WHAT YOU WILL DO:
Copy the records below verbatim, from the first line through the line containing "for kind in", inclusive, and output nothing else.
*** DATASET RECORDS Section Begins ***
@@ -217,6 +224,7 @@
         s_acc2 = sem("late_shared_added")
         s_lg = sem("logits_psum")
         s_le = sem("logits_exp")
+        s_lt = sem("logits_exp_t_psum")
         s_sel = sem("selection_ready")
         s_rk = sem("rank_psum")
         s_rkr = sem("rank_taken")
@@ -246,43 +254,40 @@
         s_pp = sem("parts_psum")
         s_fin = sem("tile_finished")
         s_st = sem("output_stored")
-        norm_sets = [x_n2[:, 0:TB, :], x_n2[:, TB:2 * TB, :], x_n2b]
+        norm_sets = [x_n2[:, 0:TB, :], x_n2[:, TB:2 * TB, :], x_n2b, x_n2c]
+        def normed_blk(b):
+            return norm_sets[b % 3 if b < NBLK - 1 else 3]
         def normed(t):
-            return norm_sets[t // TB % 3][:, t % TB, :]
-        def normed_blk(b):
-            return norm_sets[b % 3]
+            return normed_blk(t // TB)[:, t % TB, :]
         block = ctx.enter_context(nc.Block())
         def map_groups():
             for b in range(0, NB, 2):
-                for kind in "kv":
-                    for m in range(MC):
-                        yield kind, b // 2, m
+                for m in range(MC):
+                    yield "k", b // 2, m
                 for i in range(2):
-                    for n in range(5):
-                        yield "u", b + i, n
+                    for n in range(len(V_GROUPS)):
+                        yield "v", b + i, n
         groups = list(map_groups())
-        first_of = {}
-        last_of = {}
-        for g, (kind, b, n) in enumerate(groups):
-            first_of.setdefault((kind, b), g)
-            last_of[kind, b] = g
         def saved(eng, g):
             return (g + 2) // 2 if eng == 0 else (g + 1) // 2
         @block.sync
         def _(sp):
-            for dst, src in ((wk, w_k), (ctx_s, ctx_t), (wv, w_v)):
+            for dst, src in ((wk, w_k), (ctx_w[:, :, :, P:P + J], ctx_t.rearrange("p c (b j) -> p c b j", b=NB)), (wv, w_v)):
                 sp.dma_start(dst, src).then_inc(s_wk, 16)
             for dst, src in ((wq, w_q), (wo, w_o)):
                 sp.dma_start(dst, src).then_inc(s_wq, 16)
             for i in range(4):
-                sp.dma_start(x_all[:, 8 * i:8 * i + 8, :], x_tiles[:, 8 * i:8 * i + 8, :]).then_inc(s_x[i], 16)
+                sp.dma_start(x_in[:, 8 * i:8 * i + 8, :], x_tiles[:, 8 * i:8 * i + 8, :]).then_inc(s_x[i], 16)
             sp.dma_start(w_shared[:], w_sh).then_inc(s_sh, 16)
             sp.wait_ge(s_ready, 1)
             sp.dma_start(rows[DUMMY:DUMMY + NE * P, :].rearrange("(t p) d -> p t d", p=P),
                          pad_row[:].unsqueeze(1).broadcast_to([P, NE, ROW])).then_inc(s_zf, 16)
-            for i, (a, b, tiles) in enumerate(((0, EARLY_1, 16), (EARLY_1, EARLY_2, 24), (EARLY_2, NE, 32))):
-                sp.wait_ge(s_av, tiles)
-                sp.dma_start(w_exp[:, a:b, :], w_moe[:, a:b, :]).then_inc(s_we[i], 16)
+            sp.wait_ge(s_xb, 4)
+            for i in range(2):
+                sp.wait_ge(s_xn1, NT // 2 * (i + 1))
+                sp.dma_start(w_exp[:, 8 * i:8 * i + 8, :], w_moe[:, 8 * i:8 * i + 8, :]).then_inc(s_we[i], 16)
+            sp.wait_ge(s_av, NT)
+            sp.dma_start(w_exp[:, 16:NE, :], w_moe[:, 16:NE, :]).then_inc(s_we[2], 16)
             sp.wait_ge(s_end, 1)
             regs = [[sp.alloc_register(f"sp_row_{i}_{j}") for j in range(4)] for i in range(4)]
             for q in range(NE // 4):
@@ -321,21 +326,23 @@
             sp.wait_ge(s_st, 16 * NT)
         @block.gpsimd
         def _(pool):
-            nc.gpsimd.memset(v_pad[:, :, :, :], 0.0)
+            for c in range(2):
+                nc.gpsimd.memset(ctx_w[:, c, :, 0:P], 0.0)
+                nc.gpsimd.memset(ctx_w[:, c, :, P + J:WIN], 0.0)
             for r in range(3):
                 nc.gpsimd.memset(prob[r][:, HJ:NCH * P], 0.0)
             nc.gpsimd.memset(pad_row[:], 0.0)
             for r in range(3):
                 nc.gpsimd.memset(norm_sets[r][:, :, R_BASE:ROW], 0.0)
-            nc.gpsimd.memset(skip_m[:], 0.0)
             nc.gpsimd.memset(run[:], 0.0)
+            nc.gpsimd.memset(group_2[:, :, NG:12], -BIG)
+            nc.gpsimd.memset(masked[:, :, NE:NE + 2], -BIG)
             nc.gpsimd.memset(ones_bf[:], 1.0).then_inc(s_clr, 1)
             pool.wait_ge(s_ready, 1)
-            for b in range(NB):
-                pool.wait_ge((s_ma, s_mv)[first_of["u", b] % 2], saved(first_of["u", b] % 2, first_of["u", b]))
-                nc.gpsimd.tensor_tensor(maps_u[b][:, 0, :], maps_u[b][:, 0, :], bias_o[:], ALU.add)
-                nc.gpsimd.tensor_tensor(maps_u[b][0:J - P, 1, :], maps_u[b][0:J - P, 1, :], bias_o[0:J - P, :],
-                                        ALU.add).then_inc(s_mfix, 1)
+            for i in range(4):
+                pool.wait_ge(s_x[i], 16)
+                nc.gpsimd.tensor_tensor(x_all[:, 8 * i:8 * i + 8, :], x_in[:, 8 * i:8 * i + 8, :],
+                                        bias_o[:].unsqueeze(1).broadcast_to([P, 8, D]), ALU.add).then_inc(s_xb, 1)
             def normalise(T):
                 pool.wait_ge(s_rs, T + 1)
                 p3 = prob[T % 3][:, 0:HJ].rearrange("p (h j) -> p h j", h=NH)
*** DATASET RECORDS Section Ends ***
RESULT:
@@ -217,6 +224,7 @@
         s_acc2 = sem("late_shared_added")
         s_lg = sem("logits_psum")
         s_le = sem("logits_exp")
+        s_lt = sem("logits_exp_t_psum")
         s_sel = sem("selection_ready")
         s_rk = sem("rank_psum")
         s_rkr = sem("rank_taken")
@@ -246,43 +254,40 @@
         s_pp = sem("parts_psum")
         s_fin = sem("tile_finished")
         s_st = sem("output_stored")
-        norm_sets = [x_n2[:, 0:TB, :], x_n2[:, TB:2 * TB, :], x_n2b]
+        norm_sets = [x_n2[:, 0:TB, :], x_n2[:, TB:2 * TB, :], x_n2b, x_n2c]
+        def normed_blk(b):
+            return norm_sets[b % 3 if b < NBLK - 1 else 3]
         def normed(t):
-            return norm_sets[t // TB % 3][:, t % TB, :]
-        def normed_blk(b):
-            return norm_sets[b % 3]
+            return normed_blk(t // TB)[:, t % TB, :]
         block = ctx.enter_context(nc.Block())
         def map_groups():
             for b in range(0, NB, 2):
-                for kind in "kv":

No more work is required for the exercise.